Sebagai anak muda yang lahir di pangkuan ibu pertiwi, pasti kita menerka dan meramal akan jadi apa Indonesia di masa depan. Tidak ada maksud menjatuhkan atau mengarah pada suatu lembaga. Bagi saya, opini adalah hak seseorang mengekspresikan pendapatnya baik bersifat membangun atau tidak.
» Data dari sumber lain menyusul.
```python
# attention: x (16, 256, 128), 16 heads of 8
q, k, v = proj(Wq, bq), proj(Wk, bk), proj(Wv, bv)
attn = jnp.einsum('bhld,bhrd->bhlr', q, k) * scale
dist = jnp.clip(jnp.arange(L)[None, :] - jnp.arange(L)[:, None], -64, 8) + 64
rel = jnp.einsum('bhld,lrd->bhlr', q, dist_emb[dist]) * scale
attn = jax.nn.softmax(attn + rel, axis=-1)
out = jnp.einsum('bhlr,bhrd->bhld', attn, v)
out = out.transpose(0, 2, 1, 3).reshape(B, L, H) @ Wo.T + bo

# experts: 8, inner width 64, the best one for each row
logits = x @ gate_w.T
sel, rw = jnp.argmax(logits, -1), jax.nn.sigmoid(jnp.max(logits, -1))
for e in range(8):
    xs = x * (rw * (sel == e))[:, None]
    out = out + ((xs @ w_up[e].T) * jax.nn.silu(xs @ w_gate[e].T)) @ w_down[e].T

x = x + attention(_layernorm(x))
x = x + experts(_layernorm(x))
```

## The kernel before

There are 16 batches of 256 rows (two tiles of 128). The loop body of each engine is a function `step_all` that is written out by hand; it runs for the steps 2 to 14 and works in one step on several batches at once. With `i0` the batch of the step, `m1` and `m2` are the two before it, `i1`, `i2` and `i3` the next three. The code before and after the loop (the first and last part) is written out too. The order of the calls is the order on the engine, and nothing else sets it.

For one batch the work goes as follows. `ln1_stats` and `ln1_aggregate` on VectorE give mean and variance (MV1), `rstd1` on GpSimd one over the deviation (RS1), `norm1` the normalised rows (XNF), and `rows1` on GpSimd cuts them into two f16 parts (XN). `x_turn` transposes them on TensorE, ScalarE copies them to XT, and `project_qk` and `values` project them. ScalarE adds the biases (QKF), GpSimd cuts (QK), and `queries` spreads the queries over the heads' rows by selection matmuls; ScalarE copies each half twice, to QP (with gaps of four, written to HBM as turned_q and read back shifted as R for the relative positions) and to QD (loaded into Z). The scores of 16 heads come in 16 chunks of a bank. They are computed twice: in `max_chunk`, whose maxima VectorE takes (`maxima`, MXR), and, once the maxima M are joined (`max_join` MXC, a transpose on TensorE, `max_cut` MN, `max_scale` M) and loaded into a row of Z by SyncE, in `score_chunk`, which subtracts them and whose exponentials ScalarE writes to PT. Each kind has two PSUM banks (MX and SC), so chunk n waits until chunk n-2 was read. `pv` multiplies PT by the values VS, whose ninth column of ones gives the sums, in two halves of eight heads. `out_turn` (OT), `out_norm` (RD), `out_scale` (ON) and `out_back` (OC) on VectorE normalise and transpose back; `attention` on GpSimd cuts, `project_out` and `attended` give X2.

Jadi begini ceritanya, di suatu malam dengan kopi hangat tersedia di samping laptop, saya berselancar di dunia maya. Tiba-tiba saya dikejutkan oleh sebuah berita yang bertuliskan salah seorang menteri meminta Rini Sumarno mencopot Direktur Utama (Dirut) PT Garuda Indonesia, Arif Wibowo. Alasannya? Sepele sekali, trigger-nya karena sang menteri telat datang ke bandara, namun dialihkan ke jadwal lain dan pesawatnya mengalami delay.
Kronologisnya pesawat berangkat pukul 08.05 namun sang menteri datang ke bandara pukul 08.00 tepat. Alhasil karena tidak mungkin menunda penerbangan, sang menteri dijadwalkan mengikuti penerbangan ulang pukul 10.00.
Sayangnya, setelah mengikuti penerbangan lain buah ketelatannya, ia mendapat delay 1,5 jam dari maskapai pelat merah itu. Ia kembali mencak-mencak menyuruh Menteri BUMN itu mencopot direksi PT Garuda Indonesia.
Padahal, dari penelusuran saya, pesawat garuda tersebut mengalami delay karena gangguan teknis. Dan setahu saya traffic Bandara Adisutjipto Yogyakarta saat pagi memang cukup padat menyebabkan holding pesawat cukup lama. Bagi yang sering terbang ke sana pasti pernah mengalaminya.
Hingga tulisan ini ditulis, saya harap hal konyol yang dilakukan menteri itu tidak benar-benar dikabulkan. Setidaknya jika dikabulkan, profesionalisme sang menteri patut dipertanyakan.
Jauh dari permasalahan telat, kita beralih ke masalah kesehatan. Ingatkah kita dengan Dokter Warsito, peneliti sekaligus pendiri perusahaan PT Edwar Technology, perusahaan yang bergerak di bidang produksi helm dan rompi pembasmi kanker.
Setelah perusahaannya ditutup oleh Kementerian Kesehatan dan membuat Warsito mem-PHK 100 karyawannya, ia berencana menjalin kerjasama dengan negara Singapura. Alasannya? Singapura akan mendanai risetnya yang tergolong sangat mahal. Rompi dan helm pembasmi kankernya pun kini tengah diperdebatkan label buatannya. Apakah akan menggunakan label buatan Indonesia atau Singapura.
Saya tidak mempermasalahkan label mana hasil penelitiannya berasal. Walau dari segi bisnis jika labelnya akan tercantum nama made in Singapura tentunya negeri merlion itu yang akan mendapat uang dari penjualan hasil penelitian Warsito.
Saya hanya menyayangkan kenapa Indonesia baru kebakaran jenggot ketika Warsito melakukan hal ini. Padahal, investasi dalam bidang kesehatan adalah investasi tergolong mahal namun mempunyai jangka manfaat yang panjang.
Setelah membahas menteri terlambat dan penelitian kanker orang Indonesia yang dihentikan, kita kembali kepada tumpuan masa depan bangsa Indonesia, mahasiswa. Tentunya Indonesia 25-30 tahun ke depan pasti akan dipimpin oleh mahasiswa yang sedang mengenyam ilmu ini.